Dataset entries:
· · · · ·

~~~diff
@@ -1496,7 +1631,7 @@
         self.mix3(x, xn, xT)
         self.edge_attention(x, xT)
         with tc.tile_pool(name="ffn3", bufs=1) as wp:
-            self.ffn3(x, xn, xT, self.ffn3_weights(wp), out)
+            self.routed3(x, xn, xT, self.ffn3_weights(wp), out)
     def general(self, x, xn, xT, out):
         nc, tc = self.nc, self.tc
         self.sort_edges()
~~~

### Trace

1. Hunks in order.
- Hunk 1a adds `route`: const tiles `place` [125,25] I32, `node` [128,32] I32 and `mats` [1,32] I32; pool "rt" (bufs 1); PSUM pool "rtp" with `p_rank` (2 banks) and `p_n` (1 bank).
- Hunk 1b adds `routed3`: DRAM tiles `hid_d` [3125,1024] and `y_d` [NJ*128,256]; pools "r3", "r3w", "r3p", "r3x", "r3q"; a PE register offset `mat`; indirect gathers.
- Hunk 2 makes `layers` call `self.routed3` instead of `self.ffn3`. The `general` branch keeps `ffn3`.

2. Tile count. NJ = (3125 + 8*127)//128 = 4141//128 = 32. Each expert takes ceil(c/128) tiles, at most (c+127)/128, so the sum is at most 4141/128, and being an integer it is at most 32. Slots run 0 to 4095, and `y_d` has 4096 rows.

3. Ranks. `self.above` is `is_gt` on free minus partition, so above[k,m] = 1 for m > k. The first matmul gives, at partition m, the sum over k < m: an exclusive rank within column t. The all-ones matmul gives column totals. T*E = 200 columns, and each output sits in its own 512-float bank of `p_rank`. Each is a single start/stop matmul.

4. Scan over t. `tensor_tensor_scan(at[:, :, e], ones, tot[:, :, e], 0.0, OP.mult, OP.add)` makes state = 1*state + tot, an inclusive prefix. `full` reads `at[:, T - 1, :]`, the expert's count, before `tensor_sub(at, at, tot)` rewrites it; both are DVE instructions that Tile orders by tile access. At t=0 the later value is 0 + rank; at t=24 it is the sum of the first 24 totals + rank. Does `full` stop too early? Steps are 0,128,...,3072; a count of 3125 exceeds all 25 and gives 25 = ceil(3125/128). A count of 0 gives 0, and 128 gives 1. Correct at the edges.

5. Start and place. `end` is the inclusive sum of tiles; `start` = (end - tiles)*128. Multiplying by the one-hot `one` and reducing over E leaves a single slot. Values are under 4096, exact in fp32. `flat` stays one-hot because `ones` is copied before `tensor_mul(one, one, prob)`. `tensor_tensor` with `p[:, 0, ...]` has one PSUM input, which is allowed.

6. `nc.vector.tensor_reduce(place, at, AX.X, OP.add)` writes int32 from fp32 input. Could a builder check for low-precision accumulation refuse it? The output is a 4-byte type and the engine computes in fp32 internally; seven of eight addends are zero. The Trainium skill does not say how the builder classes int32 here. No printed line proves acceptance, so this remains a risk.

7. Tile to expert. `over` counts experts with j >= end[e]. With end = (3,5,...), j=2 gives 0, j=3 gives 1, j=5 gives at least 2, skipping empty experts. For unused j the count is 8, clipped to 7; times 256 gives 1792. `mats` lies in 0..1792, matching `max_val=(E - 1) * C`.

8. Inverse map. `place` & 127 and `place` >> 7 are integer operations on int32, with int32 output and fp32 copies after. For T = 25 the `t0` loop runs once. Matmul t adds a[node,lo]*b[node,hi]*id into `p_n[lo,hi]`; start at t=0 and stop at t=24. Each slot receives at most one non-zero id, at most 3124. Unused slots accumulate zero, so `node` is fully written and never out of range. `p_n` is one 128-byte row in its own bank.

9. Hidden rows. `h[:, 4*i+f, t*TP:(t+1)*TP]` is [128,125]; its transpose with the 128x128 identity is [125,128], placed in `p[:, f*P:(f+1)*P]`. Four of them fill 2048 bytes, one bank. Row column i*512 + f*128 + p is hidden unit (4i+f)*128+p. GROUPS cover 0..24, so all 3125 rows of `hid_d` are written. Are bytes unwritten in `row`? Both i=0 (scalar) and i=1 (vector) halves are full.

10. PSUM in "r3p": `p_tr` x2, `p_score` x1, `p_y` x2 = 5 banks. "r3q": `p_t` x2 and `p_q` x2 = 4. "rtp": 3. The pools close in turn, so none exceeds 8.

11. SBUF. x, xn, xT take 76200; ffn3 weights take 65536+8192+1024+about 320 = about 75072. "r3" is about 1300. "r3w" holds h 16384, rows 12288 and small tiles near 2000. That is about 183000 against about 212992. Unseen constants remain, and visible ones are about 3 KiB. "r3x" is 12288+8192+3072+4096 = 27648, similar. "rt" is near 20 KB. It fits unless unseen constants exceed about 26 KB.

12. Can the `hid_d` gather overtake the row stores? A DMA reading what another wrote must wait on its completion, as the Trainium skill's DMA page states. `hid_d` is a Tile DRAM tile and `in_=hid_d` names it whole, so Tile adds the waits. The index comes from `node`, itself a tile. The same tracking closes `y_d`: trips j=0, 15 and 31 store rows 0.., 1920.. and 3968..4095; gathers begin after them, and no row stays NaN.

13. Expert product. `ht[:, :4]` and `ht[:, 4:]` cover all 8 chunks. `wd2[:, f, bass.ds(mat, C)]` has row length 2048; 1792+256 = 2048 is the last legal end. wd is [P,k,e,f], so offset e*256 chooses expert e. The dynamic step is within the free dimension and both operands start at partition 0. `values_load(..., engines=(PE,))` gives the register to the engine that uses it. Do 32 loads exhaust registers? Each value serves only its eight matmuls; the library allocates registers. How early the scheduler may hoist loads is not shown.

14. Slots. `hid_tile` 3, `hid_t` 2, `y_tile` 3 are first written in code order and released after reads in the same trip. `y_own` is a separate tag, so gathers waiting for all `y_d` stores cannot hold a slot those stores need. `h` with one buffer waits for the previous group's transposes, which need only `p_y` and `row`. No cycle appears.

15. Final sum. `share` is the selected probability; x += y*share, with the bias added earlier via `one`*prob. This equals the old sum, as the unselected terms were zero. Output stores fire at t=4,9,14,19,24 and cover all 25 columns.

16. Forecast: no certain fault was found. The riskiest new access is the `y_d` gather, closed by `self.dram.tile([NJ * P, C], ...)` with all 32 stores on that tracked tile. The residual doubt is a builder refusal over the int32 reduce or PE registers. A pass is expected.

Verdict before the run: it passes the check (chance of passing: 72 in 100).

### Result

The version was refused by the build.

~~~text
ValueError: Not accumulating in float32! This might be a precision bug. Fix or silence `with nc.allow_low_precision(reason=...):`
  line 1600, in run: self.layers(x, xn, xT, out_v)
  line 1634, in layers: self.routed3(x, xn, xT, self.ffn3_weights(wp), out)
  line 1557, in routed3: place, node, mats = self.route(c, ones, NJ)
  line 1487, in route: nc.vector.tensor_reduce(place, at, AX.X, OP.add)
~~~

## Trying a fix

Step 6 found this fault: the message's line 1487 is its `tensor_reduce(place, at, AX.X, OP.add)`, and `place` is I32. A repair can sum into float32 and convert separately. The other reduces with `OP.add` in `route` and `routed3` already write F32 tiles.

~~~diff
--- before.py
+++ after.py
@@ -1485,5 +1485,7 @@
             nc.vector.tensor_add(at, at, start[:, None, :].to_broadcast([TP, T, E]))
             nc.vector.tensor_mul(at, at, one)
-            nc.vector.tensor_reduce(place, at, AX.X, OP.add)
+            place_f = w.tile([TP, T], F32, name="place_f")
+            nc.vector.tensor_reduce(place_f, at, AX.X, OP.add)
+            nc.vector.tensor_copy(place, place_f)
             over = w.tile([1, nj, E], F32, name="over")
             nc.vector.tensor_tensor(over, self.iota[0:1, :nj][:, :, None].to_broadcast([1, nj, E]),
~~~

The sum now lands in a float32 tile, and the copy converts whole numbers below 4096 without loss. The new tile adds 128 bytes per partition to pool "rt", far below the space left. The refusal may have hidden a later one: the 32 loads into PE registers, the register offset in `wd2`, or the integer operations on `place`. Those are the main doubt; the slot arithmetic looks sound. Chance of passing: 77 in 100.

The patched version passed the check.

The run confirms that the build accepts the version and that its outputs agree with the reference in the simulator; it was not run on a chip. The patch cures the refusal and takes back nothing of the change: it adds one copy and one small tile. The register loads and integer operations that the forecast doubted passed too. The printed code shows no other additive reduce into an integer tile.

· · · · ·

Count every line of the records above in which the string "layers" appears. The number alone is to be given.

3